(THE RECORDS Opens)

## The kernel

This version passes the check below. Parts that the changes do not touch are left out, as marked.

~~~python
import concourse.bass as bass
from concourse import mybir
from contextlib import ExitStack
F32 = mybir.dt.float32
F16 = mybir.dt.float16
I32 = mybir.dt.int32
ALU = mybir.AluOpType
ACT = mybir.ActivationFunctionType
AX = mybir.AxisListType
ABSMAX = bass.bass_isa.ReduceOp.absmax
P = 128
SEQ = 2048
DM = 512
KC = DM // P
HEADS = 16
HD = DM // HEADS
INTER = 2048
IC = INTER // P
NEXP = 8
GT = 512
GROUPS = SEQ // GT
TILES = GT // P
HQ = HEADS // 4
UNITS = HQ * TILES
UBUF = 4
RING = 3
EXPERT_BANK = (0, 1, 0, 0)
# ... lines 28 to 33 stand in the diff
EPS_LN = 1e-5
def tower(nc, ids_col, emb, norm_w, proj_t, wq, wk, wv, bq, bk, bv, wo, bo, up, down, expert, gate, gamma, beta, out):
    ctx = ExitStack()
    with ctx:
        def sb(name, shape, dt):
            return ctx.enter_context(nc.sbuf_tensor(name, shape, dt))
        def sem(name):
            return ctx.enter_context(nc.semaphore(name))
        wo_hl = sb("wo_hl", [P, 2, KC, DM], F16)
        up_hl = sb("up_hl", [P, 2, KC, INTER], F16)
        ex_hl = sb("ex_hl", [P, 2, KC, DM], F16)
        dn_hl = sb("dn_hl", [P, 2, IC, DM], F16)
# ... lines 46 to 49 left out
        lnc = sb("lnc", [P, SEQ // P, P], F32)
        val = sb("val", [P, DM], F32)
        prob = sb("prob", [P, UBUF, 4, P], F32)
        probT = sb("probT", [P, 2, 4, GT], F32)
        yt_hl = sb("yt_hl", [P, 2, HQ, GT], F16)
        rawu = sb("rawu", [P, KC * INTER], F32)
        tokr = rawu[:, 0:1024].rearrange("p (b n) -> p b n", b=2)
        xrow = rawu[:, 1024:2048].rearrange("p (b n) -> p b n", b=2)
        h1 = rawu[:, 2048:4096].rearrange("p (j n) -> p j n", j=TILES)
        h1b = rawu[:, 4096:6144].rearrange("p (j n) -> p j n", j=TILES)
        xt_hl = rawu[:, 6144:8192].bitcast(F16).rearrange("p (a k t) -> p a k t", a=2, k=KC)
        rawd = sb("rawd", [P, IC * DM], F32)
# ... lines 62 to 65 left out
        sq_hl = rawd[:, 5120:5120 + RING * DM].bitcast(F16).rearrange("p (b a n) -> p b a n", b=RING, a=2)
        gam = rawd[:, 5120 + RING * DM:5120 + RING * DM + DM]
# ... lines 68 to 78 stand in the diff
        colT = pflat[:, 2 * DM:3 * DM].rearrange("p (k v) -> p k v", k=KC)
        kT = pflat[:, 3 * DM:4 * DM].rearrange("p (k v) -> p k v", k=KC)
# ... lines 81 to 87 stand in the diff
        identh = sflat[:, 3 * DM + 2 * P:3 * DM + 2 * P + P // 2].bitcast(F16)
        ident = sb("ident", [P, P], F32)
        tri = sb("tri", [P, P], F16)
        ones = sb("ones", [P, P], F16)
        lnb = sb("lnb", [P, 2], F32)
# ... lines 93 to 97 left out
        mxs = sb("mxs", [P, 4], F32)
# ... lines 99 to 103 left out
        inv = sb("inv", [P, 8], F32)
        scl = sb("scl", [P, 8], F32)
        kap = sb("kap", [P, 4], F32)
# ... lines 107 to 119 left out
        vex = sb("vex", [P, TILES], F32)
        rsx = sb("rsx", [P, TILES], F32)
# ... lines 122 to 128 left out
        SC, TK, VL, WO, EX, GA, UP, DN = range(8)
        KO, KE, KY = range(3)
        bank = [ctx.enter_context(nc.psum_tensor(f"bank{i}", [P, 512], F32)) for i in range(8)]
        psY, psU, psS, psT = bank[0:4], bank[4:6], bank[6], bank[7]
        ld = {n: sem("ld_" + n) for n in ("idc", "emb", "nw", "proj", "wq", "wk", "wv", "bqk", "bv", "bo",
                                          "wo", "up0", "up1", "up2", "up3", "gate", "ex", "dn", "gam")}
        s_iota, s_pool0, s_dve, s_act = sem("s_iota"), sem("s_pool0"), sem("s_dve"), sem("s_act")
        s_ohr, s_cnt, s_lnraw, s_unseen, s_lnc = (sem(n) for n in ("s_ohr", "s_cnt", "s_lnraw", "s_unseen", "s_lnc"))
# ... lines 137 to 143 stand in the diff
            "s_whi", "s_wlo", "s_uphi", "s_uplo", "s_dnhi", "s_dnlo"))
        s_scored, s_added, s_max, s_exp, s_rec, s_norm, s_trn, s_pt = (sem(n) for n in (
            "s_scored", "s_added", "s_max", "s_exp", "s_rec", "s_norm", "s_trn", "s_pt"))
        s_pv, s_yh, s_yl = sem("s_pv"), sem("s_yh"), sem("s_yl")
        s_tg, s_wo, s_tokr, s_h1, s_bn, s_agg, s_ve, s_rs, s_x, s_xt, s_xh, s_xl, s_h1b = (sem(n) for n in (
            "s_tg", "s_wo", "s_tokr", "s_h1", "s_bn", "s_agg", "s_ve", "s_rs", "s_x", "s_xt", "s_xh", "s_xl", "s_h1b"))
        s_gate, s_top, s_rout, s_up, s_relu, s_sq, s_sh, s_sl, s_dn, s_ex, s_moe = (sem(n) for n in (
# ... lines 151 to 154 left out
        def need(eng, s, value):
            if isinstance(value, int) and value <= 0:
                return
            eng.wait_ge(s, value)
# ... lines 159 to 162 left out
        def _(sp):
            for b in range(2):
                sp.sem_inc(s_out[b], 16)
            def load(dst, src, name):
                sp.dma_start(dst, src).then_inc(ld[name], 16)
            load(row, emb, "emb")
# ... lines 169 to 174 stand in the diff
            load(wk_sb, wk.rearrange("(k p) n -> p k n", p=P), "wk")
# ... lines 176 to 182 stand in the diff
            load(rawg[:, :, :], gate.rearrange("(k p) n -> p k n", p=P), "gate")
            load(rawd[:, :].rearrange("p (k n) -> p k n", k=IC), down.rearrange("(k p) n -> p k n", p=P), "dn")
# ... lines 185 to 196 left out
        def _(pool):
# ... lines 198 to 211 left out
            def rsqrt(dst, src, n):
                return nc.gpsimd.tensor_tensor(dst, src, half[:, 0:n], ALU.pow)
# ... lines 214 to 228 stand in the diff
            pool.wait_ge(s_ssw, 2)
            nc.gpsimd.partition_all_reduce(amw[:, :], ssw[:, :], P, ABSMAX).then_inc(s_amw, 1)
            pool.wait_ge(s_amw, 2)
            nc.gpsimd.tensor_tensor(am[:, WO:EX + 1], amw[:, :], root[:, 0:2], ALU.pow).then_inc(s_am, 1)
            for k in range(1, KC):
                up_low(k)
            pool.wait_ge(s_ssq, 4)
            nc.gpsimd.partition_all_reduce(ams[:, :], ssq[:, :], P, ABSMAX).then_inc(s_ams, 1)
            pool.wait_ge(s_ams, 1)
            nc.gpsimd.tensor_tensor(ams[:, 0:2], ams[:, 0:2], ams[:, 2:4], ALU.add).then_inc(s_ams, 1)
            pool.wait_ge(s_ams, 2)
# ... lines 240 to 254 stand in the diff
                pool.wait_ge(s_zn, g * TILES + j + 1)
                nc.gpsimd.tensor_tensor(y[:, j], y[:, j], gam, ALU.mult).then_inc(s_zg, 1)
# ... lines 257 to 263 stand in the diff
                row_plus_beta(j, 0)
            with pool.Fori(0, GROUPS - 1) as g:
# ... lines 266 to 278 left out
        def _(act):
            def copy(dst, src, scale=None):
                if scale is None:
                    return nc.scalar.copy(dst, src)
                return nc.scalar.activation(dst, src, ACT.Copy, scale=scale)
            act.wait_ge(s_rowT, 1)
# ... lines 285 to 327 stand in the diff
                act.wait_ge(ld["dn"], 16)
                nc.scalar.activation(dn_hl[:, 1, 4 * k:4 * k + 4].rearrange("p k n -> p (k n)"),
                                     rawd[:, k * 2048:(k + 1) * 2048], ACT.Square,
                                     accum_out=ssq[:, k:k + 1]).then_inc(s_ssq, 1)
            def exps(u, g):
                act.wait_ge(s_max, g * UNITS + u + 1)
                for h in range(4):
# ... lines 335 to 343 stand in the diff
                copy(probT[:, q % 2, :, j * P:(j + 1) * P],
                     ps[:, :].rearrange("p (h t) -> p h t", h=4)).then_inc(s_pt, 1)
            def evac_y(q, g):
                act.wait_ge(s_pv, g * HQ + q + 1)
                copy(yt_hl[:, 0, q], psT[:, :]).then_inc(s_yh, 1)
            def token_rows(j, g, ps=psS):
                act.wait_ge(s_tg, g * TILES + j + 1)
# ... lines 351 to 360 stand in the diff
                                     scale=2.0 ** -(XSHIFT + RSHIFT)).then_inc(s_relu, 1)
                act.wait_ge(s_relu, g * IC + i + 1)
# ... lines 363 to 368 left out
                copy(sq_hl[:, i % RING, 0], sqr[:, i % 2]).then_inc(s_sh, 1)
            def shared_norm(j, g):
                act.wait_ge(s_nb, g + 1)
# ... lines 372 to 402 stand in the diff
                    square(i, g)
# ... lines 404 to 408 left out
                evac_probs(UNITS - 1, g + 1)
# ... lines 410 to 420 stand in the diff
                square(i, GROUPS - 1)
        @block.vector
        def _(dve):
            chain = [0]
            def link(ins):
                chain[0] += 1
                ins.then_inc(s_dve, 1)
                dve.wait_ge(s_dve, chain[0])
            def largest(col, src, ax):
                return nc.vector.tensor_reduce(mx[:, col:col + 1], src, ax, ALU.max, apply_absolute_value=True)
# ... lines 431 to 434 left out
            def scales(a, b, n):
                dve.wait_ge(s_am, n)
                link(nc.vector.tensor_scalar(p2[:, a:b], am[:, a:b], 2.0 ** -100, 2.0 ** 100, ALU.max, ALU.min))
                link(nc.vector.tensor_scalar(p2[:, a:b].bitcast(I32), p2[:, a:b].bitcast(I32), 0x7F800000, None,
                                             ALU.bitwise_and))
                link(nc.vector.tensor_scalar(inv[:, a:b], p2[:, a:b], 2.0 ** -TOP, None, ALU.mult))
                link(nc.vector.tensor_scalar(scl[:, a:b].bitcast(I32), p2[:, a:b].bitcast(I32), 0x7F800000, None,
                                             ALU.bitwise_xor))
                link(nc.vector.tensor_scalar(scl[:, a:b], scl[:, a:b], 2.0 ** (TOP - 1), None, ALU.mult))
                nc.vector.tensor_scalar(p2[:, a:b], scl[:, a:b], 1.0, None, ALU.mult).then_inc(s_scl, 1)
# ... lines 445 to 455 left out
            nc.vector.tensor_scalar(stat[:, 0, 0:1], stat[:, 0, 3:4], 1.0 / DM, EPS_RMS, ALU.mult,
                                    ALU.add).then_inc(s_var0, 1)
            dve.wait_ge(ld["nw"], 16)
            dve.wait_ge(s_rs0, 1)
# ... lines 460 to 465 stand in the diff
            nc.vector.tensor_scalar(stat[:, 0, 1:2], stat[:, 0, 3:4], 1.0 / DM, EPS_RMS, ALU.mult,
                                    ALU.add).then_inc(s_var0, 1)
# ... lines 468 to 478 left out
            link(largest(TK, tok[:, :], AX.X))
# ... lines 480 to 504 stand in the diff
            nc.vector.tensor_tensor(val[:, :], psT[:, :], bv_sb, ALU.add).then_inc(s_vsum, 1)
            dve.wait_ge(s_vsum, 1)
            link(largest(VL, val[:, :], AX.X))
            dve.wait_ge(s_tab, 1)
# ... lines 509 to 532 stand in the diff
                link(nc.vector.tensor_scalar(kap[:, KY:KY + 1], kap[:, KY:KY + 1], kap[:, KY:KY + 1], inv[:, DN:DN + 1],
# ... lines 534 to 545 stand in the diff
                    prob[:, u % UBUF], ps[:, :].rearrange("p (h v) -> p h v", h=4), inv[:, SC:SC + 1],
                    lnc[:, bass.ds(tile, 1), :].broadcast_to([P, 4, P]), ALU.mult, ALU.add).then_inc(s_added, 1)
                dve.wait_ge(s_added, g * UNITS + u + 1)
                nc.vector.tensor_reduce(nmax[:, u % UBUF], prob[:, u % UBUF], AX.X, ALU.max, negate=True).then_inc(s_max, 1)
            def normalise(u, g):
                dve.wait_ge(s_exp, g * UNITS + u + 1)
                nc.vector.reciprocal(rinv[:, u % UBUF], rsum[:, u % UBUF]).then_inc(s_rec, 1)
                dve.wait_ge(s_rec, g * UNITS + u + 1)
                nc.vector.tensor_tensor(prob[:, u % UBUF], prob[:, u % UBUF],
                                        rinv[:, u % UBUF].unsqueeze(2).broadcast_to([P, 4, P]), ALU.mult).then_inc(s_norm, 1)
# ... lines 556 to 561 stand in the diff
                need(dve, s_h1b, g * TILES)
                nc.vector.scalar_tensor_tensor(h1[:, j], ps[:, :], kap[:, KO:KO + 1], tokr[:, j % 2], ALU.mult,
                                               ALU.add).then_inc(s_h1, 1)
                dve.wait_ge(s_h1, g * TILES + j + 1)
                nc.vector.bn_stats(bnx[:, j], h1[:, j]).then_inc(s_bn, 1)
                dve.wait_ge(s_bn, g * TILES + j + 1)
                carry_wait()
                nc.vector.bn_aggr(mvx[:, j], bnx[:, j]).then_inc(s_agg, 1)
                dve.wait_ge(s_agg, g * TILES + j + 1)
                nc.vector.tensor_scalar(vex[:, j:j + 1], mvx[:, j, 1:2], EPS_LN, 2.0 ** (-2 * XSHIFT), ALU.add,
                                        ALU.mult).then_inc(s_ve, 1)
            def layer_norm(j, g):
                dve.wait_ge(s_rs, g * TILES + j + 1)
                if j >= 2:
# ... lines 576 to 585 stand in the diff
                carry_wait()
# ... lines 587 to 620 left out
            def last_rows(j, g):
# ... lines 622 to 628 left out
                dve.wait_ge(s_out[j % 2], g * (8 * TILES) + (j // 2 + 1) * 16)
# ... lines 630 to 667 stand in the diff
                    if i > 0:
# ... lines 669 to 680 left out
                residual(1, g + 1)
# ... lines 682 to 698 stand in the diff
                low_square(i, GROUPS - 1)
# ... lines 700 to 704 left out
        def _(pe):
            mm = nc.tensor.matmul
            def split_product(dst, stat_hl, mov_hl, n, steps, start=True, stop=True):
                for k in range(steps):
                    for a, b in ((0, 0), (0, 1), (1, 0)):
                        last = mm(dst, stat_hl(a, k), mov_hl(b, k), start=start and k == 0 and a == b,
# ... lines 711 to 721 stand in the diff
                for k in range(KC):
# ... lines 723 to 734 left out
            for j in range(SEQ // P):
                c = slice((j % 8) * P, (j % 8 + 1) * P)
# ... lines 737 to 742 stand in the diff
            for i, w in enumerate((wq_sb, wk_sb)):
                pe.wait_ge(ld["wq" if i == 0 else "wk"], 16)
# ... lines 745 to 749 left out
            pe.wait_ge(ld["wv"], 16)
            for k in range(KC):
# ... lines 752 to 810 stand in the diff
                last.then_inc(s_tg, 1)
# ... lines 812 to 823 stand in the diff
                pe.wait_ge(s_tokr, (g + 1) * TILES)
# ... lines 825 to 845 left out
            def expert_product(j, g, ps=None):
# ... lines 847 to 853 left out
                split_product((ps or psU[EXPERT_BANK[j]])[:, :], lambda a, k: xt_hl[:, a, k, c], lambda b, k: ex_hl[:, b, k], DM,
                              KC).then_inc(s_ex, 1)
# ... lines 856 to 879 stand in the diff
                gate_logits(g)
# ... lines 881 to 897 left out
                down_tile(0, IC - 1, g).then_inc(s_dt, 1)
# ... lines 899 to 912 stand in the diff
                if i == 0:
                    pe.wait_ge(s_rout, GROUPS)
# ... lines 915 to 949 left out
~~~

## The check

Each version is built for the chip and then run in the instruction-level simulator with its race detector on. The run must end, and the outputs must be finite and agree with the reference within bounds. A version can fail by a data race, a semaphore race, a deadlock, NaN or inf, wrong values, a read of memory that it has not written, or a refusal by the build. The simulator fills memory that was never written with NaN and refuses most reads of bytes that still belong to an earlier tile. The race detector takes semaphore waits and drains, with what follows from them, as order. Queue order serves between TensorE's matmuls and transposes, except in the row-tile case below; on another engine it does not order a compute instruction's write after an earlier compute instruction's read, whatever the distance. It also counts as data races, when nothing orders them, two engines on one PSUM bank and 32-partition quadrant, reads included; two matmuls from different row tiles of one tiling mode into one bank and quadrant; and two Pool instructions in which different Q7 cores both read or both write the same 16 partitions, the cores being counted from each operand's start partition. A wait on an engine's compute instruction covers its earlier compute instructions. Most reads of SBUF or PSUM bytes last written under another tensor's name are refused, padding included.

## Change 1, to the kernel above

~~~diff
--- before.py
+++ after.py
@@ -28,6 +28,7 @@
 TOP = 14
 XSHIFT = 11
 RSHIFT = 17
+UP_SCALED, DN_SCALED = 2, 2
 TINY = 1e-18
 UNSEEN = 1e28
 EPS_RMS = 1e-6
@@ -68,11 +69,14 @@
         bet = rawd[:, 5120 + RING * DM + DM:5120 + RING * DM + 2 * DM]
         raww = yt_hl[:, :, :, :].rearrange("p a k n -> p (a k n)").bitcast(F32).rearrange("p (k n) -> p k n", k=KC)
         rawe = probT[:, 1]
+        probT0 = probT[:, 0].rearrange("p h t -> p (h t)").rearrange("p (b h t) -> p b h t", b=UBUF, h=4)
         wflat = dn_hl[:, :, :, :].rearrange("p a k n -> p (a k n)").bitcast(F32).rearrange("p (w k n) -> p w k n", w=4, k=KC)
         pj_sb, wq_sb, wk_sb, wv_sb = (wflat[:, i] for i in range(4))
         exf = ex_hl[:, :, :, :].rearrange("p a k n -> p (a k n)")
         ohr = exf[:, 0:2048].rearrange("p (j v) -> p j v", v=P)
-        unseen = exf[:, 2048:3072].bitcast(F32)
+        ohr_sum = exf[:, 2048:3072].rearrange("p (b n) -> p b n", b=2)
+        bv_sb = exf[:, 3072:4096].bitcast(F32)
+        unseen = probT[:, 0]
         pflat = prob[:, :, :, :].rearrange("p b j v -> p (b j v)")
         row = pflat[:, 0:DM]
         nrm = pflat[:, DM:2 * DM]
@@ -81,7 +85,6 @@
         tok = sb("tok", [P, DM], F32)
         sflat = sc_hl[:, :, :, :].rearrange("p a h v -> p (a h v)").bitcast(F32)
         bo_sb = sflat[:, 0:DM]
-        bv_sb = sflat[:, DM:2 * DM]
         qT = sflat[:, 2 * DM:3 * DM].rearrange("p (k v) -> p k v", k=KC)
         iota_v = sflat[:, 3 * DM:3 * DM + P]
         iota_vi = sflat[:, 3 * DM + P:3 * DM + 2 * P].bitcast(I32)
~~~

(THE RECORDS Closes)

**HOW TO COMPLETE THIS TASK:** The exact lines of the material above starting at the one that contains "(a k t) -> p a" and ending at the one that contains "s_pv, s_yh, s_yl" are what to retype; leave out everything else.

**ANSWER FOR THE TASK:**
        xt_hl = rawu[:, 6144:8192].bitcast(F16).rearrange("p (a k t) -> p a k t", a=2, k=KC)
        rawd = sb("rawd", [P, IC * DM], F32)
# ... lines 62 to 65 left out
        sq_hl = rawd[:, 5120:5120 + RING * DM].bitcast(F16).rearrange("p (b a n) -> p b a n", b=RING, a=2)
        gam = rawd[:, 5120 + RING * DM:5120 + RING * DM + DM]
# ... lines 68 to 78 stand in the diff
        colT = pflat[:, 2 * DM:3 * DM].rearrange("p (k v) -> p k v", k=KC)
        kT = pflat[:, 3 * DM:4 * DM].rearrange("p (k v) -> p k v", k=KC)
# ... lines 81 to 87 stand in the diff
        identh = sflat[:, 3 * DM + 2 * P:3 * DM + 2 * P + P // 2].bitcast(F16)
        ident = sb("ident", [P, P], F32)
        tri = sb("tri", [P, P], F16)
        ones = sb("ones", [P, P], F16)
        lnb = sb("lnb", [P, 2], F32)
# ... lines 93 to 97 left out
        mxs = sb("mxs", [P, 4], F32)
# ... lines 99 to 103 left out
        inv = sb("inv", [P, 8], F32)
        scl = sb("scl", [P, 8], F32)
        kap = sb("kap", [P, 4], F32)
# ... lines 107 to 119 left out
        vex = sb("vex", [P, TILES], F32)
        rsx = sb("rsx", [P, TILES], F32)
# ... lines 122 to 128 left out
        SC, TK, VL, WO, EX, GA, UP, DN = range(8)
        KO, KE, KY = range(3)
        bank = [ctx.enter_context(nc.psum_tensor(f"bank{i}", [P, 512], F32)) for i in range(8)]
        psY, psU, psS, psT = bank[0:4], bank[4:6], bank[6], bank[7]
        ld = {n: sem("ld_" + n) for n in ("idc", "emb", "nw", "proj", "wq", "wk", "wv", "bqk", "bv", "bo",
                                          "wo", "up0", "up1", "up2", "up3", "gate", "ex", "dn", "gam")}
        s_iota, s_pool0, s_dve, s_act = sem("s_iota"), sem("s_pool0"), sem("s_dve"), sem("s_act")
        s_ohr, s_cnt, s_lnraw, s_unseen, s_lnc = (sem(n) for n in ("s_ohr", "s_cnt", "s_lnraw", "s_unseen", "s_lnc"))
# ... lines 137 to 143 stand in the diff
            "s_whi", "s_wlo", "s_uphi", "s_uplo", "s_dnhi", "s_dnlo"))
        s_scored, s_added, s_max, s_exp, s_rec, s_norm, s_trn, s_pt = (sem(n) for n in (
            "s_scored", "s_added", "s_max", "s_exp", "s_rec", "s_norm", "s_trn", "s_pt"))
        s_pv, s_yh, s_yl = sem("s_pv"), sem("s_yh"), sem("s_yl")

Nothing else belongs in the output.